Hi all,
I have been trying to upload zarr data directly to S3. But I cannot achieve it yet.
I can read the data from S3 using fsspec filestream. There is no problem with that. But when I try to upload, I can’t use the same method.
data.to_zarr("s3:/sample-storage/new.zarr",
consolidated=True, mode='w',
storage_options = {
"key": access_key,
"secret": secret,
"endpoint": end_point
})
Also there is no much information or resource available on the internet, other than documentation of xarray, zarr and pangeo discourse forum.

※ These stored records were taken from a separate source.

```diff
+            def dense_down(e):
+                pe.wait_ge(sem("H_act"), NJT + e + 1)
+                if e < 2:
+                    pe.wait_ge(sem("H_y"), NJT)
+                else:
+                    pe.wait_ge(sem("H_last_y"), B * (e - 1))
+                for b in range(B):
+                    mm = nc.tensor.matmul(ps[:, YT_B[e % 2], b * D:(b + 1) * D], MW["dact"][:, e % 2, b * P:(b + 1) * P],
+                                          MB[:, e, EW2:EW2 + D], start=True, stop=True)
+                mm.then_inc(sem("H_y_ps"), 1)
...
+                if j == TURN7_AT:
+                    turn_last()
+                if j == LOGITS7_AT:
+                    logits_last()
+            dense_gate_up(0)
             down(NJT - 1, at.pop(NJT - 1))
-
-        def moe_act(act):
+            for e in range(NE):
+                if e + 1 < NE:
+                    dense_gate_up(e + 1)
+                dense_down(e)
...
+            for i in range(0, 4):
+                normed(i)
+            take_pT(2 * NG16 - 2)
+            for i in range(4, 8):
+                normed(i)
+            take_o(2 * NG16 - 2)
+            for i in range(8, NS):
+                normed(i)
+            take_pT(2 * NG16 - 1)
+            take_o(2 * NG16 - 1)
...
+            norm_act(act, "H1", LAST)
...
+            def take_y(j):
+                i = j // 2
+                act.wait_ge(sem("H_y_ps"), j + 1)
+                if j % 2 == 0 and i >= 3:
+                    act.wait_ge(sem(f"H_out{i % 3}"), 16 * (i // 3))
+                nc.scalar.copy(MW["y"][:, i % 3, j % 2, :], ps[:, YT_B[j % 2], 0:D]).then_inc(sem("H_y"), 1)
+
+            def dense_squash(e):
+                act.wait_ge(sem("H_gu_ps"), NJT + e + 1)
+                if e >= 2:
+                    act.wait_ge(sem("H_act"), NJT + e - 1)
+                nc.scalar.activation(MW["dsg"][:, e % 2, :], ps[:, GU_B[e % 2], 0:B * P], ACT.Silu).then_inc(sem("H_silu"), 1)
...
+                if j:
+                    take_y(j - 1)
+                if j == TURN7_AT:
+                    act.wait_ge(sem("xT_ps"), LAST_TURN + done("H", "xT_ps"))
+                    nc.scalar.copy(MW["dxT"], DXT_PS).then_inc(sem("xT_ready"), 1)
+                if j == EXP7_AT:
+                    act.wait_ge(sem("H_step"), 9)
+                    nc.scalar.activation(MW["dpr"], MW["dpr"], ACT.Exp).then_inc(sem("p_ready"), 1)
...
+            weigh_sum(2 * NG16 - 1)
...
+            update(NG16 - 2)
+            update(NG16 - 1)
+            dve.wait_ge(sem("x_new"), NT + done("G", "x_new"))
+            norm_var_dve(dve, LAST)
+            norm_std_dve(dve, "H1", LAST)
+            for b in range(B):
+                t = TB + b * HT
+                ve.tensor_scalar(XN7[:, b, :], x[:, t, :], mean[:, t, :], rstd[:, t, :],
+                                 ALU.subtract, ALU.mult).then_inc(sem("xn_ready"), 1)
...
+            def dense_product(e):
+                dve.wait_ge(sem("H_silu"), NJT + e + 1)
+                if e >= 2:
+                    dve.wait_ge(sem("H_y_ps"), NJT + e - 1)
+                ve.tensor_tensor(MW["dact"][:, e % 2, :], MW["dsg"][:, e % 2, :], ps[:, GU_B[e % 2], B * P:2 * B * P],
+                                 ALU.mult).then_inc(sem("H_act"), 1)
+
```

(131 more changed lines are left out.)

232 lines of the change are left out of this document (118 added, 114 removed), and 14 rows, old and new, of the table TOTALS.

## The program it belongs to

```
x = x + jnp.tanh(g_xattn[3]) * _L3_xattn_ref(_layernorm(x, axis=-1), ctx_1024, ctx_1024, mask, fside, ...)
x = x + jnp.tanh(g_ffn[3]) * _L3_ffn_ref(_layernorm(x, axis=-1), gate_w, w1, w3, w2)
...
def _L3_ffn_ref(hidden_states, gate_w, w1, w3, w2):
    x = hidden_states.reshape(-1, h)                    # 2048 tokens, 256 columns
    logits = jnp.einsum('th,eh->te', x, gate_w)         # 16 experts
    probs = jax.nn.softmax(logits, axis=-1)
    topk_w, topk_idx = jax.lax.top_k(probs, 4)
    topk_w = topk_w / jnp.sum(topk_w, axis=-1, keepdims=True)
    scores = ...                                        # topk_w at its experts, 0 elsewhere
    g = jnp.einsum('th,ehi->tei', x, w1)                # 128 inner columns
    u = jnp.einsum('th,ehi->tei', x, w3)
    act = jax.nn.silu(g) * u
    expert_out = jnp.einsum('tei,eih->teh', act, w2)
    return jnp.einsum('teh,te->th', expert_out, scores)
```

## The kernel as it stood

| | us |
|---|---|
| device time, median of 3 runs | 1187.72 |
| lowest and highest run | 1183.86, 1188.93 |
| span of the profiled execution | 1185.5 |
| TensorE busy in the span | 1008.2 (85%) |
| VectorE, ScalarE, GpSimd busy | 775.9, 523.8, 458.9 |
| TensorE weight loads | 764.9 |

Can someone help with this?
Thanks in advance!
1 Like
For some reason, to_zarr
never got the storage_options treatment. What you can instead, is create the mapper by hand
mapper = fsspec.get_mapper("s3://sample_storage/new.zarr",
key=, secret=, endpoint=)
data.to_zarr(mapper)
2 Likes
Thanks for the help @martindurant
I tried the same. But unfortunately it is throwing the following error.
TypeError: __init__() got an unexpected keyword argument 'endpoint'
I tried multiple naming conventions for each of the three variables like key, access_key, access, secret_key, endpoint_url etc. But all returns the same error.
1 Like
Ah, I didn’t actually check that the arguments you provided for storage_options were reasonable. I believe it should be
mapper = fsspec.get_mapper("s3://sample_storage/new.zarr",
key=, secret=, client_kwargs=dict(endpoint_url= ))
data.to_zarr(mapper)
2 Likes
I just tried a small test case on our USGS HPC system, reading a 1.2GB uncompressed NetCDF4 file and then writing zarr directly to s3, but it took a super long time – 23 minutes.
I then tried it with my usual method of writing locally and then copying to s3 using the AWS CLI, and it took 6 s to write, and then 20 s to transfer, so 26s total.
This dataset has 13Mb chunks, but only 1 chunk per variable, with 188 data variables.
@martindurant, do you have an explanation for this behavior?
(the fsspec version I used was 2021.10.1, in case that’s relevant)
1 Like
The dask local client and dashboard could be used to profile, or even just %%snakeviz
. I don’t have an immediate suggestion. It would be useful to know how many total chunks there is the data.
1 Like
It worked perfectly fine for me. I needed to add “https://” before the endpoint_url as well.
Thank you so much for the help!!
1 Like
23 minutes vs 26 seconds is indeed a huge difference! Rich could you post the profile information from your experiments? That would be super helpful.